Job Responsibilities
* Develop and implement information security policies, standards and documentation in collaboration with the Technology Leadership Team, ensuring compliance with all applicable legal or regulatory legislations.
* Manage cross-functional initiatives to deliver on risk goals, policies and procedures.
* Establish and maintain the relationship with our security vendors, including SoC, SiEM and MDR services
* In conjunction with our third-party vendor to research and evaluate emerging security threats and identify and implement appropriate mitigation strategies.
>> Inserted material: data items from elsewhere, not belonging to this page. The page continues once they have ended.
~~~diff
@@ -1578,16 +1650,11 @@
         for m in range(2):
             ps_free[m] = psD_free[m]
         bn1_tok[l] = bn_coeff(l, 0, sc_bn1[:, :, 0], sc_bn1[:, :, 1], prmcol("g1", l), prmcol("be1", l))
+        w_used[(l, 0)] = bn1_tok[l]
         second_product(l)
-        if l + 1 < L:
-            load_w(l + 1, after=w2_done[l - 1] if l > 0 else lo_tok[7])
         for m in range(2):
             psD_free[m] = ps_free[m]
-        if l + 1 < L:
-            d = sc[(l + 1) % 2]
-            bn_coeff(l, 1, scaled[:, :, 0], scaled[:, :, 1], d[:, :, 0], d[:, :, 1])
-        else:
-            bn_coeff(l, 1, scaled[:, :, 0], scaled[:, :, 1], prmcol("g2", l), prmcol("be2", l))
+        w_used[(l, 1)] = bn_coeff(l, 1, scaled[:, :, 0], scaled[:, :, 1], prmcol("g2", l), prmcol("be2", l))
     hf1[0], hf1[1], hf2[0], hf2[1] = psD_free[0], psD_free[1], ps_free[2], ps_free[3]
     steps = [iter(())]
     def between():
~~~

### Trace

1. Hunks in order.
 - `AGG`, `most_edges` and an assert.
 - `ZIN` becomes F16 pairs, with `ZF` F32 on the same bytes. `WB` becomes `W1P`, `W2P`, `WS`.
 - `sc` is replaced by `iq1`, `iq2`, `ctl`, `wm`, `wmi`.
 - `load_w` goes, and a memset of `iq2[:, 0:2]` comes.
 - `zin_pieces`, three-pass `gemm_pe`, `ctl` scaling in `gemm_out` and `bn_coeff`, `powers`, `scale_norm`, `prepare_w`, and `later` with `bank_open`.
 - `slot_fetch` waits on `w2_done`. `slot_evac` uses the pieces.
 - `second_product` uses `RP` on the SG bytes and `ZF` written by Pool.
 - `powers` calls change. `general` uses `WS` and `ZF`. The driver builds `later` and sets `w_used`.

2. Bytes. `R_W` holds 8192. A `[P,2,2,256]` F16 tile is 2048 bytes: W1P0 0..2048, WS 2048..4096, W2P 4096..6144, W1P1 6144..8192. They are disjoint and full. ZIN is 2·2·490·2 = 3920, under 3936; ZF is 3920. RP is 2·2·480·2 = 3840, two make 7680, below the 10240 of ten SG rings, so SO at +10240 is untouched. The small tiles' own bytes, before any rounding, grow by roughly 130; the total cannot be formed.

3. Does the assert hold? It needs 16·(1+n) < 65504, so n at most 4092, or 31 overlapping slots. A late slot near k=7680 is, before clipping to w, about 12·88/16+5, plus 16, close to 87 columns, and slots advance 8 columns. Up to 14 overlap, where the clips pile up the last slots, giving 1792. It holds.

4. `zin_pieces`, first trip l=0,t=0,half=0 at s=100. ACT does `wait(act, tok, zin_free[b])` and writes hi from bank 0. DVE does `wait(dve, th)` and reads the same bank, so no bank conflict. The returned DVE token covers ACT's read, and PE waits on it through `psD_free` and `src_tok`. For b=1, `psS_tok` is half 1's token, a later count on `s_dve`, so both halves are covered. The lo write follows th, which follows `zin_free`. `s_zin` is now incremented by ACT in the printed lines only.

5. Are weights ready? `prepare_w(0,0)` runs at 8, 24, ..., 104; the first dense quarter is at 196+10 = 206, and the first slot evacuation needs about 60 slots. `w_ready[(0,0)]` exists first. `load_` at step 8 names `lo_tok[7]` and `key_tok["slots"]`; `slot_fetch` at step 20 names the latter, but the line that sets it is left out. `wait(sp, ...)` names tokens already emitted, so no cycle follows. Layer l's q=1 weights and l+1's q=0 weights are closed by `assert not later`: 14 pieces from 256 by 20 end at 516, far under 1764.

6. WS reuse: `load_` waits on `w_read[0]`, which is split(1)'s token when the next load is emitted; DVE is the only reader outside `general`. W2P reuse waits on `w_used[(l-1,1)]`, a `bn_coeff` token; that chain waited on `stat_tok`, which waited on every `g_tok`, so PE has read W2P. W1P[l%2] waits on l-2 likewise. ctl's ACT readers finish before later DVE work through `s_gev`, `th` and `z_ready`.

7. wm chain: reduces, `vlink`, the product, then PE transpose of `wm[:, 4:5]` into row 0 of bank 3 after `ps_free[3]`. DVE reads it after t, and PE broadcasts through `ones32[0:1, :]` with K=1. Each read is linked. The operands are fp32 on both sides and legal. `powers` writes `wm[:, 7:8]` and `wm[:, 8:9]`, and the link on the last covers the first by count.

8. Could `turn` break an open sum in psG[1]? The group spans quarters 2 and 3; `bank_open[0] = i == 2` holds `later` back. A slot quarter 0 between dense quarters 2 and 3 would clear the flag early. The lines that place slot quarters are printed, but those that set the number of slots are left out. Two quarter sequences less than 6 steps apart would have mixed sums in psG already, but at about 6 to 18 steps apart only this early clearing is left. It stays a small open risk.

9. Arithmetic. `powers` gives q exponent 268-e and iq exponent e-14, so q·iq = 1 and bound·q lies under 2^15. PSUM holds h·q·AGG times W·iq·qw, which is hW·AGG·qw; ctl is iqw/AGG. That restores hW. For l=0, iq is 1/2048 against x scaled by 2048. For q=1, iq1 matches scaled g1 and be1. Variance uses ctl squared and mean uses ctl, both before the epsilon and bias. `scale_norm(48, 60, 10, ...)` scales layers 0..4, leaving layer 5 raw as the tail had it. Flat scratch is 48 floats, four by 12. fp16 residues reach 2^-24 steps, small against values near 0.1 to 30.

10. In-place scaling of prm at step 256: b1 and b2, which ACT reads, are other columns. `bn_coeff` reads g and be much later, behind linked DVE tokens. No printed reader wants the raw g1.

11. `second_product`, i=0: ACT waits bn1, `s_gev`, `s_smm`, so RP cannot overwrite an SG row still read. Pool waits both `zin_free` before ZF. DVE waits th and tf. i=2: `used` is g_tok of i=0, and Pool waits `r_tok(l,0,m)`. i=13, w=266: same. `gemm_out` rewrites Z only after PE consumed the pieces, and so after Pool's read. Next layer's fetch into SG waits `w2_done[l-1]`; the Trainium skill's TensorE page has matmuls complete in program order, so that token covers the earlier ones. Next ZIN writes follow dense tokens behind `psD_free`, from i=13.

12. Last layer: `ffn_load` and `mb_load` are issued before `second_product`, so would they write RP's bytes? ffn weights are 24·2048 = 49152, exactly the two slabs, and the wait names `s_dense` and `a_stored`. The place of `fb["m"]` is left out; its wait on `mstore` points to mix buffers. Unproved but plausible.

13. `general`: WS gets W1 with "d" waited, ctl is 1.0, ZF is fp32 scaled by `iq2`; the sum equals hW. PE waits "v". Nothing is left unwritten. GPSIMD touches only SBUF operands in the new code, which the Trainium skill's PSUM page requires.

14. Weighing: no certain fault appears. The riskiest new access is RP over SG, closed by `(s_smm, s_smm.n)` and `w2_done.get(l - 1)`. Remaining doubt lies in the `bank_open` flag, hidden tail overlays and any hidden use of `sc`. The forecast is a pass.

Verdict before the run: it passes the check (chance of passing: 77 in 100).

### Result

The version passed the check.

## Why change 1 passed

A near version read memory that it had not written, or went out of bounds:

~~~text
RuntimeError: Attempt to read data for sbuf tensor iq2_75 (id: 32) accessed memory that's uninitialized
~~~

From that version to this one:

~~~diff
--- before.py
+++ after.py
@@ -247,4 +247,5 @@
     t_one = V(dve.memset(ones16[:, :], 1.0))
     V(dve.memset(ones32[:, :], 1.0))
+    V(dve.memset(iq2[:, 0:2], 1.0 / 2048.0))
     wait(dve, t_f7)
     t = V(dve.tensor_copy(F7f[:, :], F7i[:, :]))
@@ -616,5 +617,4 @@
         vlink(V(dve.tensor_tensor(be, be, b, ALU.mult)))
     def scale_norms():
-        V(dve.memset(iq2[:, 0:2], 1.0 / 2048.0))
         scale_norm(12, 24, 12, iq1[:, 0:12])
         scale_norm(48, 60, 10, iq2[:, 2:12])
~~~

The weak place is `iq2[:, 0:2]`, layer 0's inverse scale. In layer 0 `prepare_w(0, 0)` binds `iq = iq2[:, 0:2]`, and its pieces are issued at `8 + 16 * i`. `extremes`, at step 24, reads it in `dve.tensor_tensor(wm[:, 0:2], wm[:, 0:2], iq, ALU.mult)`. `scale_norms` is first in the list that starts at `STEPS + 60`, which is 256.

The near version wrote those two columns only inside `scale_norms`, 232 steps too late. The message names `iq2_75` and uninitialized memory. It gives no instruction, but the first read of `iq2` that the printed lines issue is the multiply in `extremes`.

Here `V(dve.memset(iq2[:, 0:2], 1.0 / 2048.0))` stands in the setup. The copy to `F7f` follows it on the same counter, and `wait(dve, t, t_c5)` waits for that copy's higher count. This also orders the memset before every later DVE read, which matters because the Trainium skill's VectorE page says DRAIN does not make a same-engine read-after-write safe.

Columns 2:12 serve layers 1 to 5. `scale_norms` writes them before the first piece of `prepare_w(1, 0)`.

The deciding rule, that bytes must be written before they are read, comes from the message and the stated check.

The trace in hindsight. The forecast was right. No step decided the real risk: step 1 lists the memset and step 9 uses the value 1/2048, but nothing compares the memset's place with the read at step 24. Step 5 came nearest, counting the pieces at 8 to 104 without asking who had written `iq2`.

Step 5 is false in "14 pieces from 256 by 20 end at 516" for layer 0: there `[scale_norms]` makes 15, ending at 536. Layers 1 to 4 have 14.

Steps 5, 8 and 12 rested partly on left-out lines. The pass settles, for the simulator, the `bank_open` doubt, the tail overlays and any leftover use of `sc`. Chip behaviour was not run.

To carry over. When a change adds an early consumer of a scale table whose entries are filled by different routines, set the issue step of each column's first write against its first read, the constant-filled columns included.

* Manage audit findings (internal, external and client driven) to ensure that business departments understand issues and that remediations effectively mitigate information security risks.
* Manage the cyber incident management process and develop appropriate document repositories, policy documents, operational schedules and processes.
* Drive and support an exceptions and waivers process ensuring exceptions are appropriately reviewed and action taken where relevant.
* Promote the firm’s security policy, to ensure appropriate measures are taken to secure the firm’s information and minimise security incidents.
* Experience in growing and motivating a team; coaching members through career milestones and progression
Skills Required
* Demonstrate a strong technical background in information security and security platforms
* Apply industry-standard security control frameworks to design, operate, and govern information security systems and processes
* Lead teams and display gravitas when managing key initiatives
* Knowledge of Azure, encryption key management and cloud-based services such as M365 is essential.
* Experience of operating in a similar role within the framework of and adhering to requirements of ISO27001 and Cyber Essentials Plus or similar standards.
* Experience in related supplier management, with vendors and resellers.
This is a hybrid role, offering 2 days WFH/3 days office based.